Спарта формально оправдали тогда, — на суде. Законы. Подлецы. Жить нет больших оснований. И даже умирать не стоит. «Но эта женщина. Такую можно полюбить. И этот черномазый. В нем что-то есть. Как будто ему перерезали артерию, он пальцем ее заткнул и продолжает жестокий бой.
Глупо, но что-то есть привлекательное в глупости. Вообще, мой недостаток в отсутствии глупости. Это, кажется, в первый раз в моей практике такое случается, — подумал Спарт, опять улыбаясь. — Только бы они завтра не пожалели и не пришли снова».
Ночь — мучительная пора для Спарта. Укладывался он рано: часу в 7-м. Просыпался около 11-ти, лежал в темноте, прислушиваясь к стуку сердца, к своим нерадостным думам; зажигал свет, перелистывал книгу, играл в шахматы с воображаемым другом, прогуливался по квартире, подавал жене воду или яблоко, снова растягивался на диване, вспоминал, ругал невидимых врагов, обидчиков. Под утро забывался беспокойным, смертоносным сном.

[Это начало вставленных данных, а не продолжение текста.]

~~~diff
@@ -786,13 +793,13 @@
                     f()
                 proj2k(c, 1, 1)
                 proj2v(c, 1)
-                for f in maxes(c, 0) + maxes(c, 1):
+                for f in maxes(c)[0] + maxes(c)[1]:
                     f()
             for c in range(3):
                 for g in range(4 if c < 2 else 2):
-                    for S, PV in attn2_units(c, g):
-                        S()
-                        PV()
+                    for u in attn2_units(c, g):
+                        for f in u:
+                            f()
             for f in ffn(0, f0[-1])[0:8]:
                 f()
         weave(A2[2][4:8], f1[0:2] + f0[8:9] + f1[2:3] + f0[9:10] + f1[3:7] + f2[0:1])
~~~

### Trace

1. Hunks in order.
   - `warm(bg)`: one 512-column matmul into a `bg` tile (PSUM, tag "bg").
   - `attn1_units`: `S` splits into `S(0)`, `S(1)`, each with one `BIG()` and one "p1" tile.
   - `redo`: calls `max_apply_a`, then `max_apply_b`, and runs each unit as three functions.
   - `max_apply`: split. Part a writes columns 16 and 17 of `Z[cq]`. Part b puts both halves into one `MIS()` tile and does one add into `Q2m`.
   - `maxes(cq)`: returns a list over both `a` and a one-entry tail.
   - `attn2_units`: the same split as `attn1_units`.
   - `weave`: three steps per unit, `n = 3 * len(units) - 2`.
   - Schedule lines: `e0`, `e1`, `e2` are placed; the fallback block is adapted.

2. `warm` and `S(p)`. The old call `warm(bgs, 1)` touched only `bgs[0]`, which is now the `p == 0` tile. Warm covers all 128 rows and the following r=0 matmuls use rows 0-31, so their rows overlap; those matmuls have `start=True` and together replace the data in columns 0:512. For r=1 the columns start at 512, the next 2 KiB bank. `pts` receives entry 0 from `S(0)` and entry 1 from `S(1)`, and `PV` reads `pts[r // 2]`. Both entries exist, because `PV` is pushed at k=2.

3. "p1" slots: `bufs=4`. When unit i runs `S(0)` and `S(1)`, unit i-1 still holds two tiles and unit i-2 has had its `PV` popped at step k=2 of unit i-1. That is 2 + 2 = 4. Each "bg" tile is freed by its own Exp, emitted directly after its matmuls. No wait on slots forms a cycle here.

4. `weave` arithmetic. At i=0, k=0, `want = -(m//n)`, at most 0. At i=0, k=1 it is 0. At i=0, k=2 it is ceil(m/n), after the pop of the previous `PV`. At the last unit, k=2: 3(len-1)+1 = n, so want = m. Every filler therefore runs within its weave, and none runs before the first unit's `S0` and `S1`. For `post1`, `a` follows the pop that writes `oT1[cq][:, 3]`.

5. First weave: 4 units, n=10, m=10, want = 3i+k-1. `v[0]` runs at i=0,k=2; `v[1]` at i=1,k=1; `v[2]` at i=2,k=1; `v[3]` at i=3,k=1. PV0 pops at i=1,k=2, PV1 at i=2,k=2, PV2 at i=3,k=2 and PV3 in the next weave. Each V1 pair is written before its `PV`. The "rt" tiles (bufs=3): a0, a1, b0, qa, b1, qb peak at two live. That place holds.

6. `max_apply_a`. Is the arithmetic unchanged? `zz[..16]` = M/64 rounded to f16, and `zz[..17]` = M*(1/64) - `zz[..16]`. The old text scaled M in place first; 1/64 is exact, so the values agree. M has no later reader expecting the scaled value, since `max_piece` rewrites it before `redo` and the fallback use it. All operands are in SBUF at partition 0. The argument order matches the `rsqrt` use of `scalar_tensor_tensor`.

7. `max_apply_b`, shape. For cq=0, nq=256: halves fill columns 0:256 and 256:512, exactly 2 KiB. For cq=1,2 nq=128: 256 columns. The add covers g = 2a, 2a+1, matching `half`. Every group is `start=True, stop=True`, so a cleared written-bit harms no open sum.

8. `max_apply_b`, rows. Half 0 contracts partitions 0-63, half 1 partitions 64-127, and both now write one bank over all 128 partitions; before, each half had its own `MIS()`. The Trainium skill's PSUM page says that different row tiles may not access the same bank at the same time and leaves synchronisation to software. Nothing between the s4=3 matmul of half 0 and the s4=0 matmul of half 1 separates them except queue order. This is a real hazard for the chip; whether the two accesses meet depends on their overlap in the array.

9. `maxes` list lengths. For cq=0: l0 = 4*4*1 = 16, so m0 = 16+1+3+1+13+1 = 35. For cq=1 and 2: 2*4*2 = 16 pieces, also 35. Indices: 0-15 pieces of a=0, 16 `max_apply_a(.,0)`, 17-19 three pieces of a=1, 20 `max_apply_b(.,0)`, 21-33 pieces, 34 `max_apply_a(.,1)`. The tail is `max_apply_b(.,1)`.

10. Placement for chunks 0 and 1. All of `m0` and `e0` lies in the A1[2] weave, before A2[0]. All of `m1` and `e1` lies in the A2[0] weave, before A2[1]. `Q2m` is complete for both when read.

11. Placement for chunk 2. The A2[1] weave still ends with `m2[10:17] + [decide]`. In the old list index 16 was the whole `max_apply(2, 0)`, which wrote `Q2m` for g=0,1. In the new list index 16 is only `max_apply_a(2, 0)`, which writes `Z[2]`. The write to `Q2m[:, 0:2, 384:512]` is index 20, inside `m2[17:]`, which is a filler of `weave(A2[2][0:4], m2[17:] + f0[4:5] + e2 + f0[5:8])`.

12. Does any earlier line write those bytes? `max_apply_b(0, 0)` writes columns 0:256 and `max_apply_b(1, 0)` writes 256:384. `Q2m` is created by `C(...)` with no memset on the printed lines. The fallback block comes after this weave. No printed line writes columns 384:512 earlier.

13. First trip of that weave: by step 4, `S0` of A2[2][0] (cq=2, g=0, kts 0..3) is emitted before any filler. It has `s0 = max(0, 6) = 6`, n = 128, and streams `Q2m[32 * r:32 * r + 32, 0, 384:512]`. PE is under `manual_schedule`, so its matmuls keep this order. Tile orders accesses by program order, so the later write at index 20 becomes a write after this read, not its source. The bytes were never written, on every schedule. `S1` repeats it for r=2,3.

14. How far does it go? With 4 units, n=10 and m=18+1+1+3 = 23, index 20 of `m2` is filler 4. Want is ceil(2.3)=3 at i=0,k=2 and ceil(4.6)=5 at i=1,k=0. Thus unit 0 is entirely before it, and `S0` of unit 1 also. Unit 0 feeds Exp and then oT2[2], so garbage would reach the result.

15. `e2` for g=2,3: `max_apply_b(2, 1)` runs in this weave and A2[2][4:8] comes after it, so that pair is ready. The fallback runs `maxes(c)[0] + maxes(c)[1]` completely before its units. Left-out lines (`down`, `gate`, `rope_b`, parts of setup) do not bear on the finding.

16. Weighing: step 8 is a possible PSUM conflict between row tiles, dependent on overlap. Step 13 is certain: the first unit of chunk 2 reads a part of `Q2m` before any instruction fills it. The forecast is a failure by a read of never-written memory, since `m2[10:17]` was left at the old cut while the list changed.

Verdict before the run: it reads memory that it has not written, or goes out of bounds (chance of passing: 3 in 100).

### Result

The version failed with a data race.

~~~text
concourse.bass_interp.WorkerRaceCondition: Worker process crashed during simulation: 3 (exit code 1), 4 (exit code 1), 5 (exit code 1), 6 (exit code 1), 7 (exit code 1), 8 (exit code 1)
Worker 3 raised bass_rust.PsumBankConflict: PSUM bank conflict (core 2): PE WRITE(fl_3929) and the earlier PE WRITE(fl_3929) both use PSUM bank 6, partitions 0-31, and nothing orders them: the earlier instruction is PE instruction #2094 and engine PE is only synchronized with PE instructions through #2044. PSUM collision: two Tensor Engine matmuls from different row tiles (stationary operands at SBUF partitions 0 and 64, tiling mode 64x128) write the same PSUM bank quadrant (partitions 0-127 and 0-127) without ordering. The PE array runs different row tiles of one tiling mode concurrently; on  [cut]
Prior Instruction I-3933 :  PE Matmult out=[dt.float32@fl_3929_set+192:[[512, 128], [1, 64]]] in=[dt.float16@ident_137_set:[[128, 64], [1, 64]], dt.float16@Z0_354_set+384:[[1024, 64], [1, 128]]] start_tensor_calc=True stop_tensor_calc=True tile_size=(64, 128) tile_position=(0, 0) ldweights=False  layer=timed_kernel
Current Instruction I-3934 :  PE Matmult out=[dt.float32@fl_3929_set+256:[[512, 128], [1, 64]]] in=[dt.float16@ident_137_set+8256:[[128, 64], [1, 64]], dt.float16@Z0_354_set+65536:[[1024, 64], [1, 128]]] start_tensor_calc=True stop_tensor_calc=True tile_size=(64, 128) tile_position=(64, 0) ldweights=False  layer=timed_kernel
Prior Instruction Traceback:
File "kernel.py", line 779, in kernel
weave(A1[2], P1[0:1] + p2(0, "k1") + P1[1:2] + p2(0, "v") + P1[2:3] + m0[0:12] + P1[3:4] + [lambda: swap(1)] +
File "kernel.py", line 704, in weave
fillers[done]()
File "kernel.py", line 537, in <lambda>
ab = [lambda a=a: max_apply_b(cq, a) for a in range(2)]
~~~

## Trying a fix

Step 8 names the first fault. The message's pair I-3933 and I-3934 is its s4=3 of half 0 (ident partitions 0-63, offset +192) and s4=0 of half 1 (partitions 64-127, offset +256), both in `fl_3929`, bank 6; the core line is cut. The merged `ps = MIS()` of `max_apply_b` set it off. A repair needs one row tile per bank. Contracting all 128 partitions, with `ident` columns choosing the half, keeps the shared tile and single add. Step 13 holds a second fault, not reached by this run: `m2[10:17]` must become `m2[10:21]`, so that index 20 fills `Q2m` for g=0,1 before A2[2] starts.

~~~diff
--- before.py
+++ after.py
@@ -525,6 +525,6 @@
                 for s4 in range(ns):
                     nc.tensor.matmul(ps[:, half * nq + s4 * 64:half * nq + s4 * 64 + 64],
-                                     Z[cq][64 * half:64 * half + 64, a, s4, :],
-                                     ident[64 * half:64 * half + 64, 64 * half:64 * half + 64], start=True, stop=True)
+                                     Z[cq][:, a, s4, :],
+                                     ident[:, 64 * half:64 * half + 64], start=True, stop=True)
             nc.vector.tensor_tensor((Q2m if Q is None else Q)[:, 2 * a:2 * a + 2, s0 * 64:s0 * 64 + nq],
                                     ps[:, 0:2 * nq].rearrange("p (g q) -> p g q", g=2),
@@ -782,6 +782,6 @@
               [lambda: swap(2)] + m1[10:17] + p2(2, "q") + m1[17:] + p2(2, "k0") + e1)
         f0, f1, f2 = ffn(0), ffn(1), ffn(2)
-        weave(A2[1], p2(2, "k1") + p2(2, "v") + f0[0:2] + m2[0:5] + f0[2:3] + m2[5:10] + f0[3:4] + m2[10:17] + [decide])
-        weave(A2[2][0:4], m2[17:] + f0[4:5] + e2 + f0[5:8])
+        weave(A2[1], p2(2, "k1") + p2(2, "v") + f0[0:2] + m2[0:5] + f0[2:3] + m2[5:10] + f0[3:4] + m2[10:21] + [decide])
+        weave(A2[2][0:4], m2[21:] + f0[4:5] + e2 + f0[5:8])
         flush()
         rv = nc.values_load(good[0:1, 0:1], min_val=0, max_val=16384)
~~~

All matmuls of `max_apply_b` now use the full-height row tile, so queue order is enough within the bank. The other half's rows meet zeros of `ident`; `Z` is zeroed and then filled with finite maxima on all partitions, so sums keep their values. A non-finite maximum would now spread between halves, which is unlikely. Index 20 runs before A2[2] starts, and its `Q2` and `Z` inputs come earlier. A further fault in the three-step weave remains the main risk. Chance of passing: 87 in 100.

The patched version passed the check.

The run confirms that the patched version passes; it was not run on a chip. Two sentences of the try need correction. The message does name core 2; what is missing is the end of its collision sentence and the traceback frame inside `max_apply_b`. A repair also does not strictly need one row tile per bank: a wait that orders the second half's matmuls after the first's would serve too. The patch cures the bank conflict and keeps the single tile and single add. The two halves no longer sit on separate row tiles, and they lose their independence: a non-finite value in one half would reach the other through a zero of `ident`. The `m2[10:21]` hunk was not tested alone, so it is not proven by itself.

Его желтое, вздутое лицо покоилось высоко на подушке. Он потянулся уже за вторым фенобарбюталом, когда в коридоре неожиданно и резко затрещал звонок и вслед за ним раздались глухие удары в дверь. Спарт трясущейся рукою запахнул полы халата и побежал отворять, по дороге включая свет повсюду. Неумеренный в своем голосе, он молча распахнул дверь и увидел на пороге — Боба Кастэра.
— Доктор, — запыхаясь произнес тот: — Пожалуйста, доктор, кровотечение.